EDUCATION & YOUTH PROGRAMME
The KWS Education and Youth Programme is charged with educating Kenyans and the international community to enhance knowledge of Kenya’s environment, fauna and flora and their special economic values; providing conservation and ecotourism; and generating revenue by leasing its conservation-education buses and other facilities to school, research and tourism groups.
In 1994-95, the unit operated out of six conservation-education centres in Nairobi, Tsavo East (Voi), Lake Nakuru, Meru (Murera), Aberdare (Mweiga) and Mombasa Marine national parks. Visitor information and displays in the centres highlighted conservation issues and the economic benefits of wildlife and tourism. A conservation-education brochure was produced and distributed, along with a guide to the kitum Caves in Mount Elgon, a project funded by the World Wide Fund for Nature.
Education officers continued the outreach programme, visiting schools and cultural centres all over the country to present lectures and videos and organizing school conservation days in Nakuru and Mombasa. Mombasa schools held a drama competition with role-playing demonstrations, music and poetry. In Nakuru, a primary school conservation theme was IMPROVING WILDLIFE HABITAT IN THE COMMUNITY, and primary and secondary schools and colleges organized art and photographic competitions around the theme HERE TODAY-GONE TOMORROW! Winners were chosen on the basis of their understanding and demonstration of the problems, values and issues surrounding wildlife and the environment. Prizes donated by KWS, hoteliers and other tour operators included books on wildlife conservation.
As usual, exhibitions and displays organized for the agricultural shows held across the country demonstrated the benefits of conserving wildlife and ecosystems to a broad cross-section of Kenyans. Small, school-based conservation projects targeting the Wildlife Clubs of Kenya also reached a mass audience, and KWS education officers assisted communities in Machakos and Samburu in setting up new clubs and establishing their own projects.
NAIROBI ANIMAL ORPHANAGE
The Nairobi Animal Orphanage, the most visited KWS facility in the country, continued to attract large numbers of visitors, particularly local residents and school parties. In 1994-95, the orphanage collected Kshs 7 million from 189,355 visitors. Working closely with Veterinary Services, the orphanage achieved breeding success with a pair of baboon and another of Sykes’ monkey, who produced babies in May and June of 1995.

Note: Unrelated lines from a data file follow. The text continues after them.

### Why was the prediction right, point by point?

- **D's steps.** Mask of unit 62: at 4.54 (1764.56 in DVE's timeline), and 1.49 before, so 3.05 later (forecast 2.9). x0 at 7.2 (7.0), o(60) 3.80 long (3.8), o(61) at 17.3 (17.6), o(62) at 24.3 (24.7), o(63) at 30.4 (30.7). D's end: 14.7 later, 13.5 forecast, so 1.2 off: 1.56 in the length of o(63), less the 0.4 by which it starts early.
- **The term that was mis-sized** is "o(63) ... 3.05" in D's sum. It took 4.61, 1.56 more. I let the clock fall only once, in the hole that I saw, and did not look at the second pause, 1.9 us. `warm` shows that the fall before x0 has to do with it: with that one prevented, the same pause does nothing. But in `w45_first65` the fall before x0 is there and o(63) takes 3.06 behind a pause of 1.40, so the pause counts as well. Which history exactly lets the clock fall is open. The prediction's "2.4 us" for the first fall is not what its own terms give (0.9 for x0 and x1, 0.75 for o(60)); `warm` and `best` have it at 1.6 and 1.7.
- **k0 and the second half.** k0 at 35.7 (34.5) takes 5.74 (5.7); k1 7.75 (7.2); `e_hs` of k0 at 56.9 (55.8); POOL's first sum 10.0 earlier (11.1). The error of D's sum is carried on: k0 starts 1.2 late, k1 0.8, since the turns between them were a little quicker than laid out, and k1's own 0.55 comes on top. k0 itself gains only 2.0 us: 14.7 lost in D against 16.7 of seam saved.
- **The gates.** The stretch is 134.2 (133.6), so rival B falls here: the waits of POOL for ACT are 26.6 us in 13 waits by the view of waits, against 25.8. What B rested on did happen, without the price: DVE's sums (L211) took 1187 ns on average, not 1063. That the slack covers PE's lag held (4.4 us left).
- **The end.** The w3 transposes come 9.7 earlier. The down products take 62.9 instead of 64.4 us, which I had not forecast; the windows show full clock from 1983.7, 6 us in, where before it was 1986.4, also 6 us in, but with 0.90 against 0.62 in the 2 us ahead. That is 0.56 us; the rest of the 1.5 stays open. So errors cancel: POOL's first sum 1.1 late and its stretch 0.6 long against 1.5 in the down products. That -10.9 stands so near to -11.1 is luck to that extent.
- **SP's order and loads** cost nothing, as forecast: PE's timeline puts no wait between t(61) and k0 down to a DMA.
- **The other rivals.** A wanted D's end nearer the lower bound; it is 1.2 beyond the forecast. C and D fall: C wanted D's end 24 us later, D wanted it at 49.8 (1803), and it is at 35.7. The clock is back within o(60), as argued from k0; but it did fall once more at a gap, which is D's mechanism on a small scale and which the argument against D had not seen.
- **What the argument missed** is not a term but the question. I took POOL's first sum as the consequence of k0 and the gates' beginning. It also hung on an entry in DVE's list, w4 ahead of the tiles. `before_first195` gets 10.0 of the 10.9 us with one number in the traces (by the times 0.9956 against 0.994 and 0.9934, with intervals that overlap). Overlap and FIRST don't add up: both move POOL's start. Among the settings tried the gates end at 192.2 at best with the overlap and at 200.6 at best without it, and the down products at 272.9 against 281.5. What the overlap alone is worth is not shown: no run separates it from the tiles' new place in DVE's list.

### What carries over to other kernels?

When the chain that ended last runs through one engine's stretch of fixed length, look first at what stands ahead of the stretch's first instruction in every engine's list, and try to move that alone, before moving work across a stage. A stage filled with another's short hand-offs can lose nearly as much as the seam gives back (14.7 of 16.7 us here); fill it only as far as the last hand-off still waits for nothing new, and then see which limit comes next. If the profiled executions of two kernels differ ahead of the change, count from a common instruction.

The face of the orphanage will be changing, however, in recognition of Kenya’s changing education needs. The facility will begin to function less like a zoo and undergo a major overhaul that will showcase Kenya’s splendid range of natural habitats, the creatures that inhabit them and the relationships vital to their continued health.
The goal is to introduce Kenyans-the majority of whom only come into contact with wildlife in a negative context-to the positive attributes of wildlife conservation. By sharing responsibilities and challenges with local people, KWS aims to nurture a generation of committed and aware conservationists.
Redesign plans for the orphanage have been launched, and KWS-building on the success of its community-partnership programmes in other parks-has invited local people to participate in its redevelopment. Originally, 80 people came forward to lend the orphanage support, financially or otherwise. At a recent meeting to draw up a formal constitution for the group, their number had swelled to 303.
The redesigned orphanage, set to become operational in 1997 as the Nairobi Safari Walk, is expected to attract 400,000 visitors annually.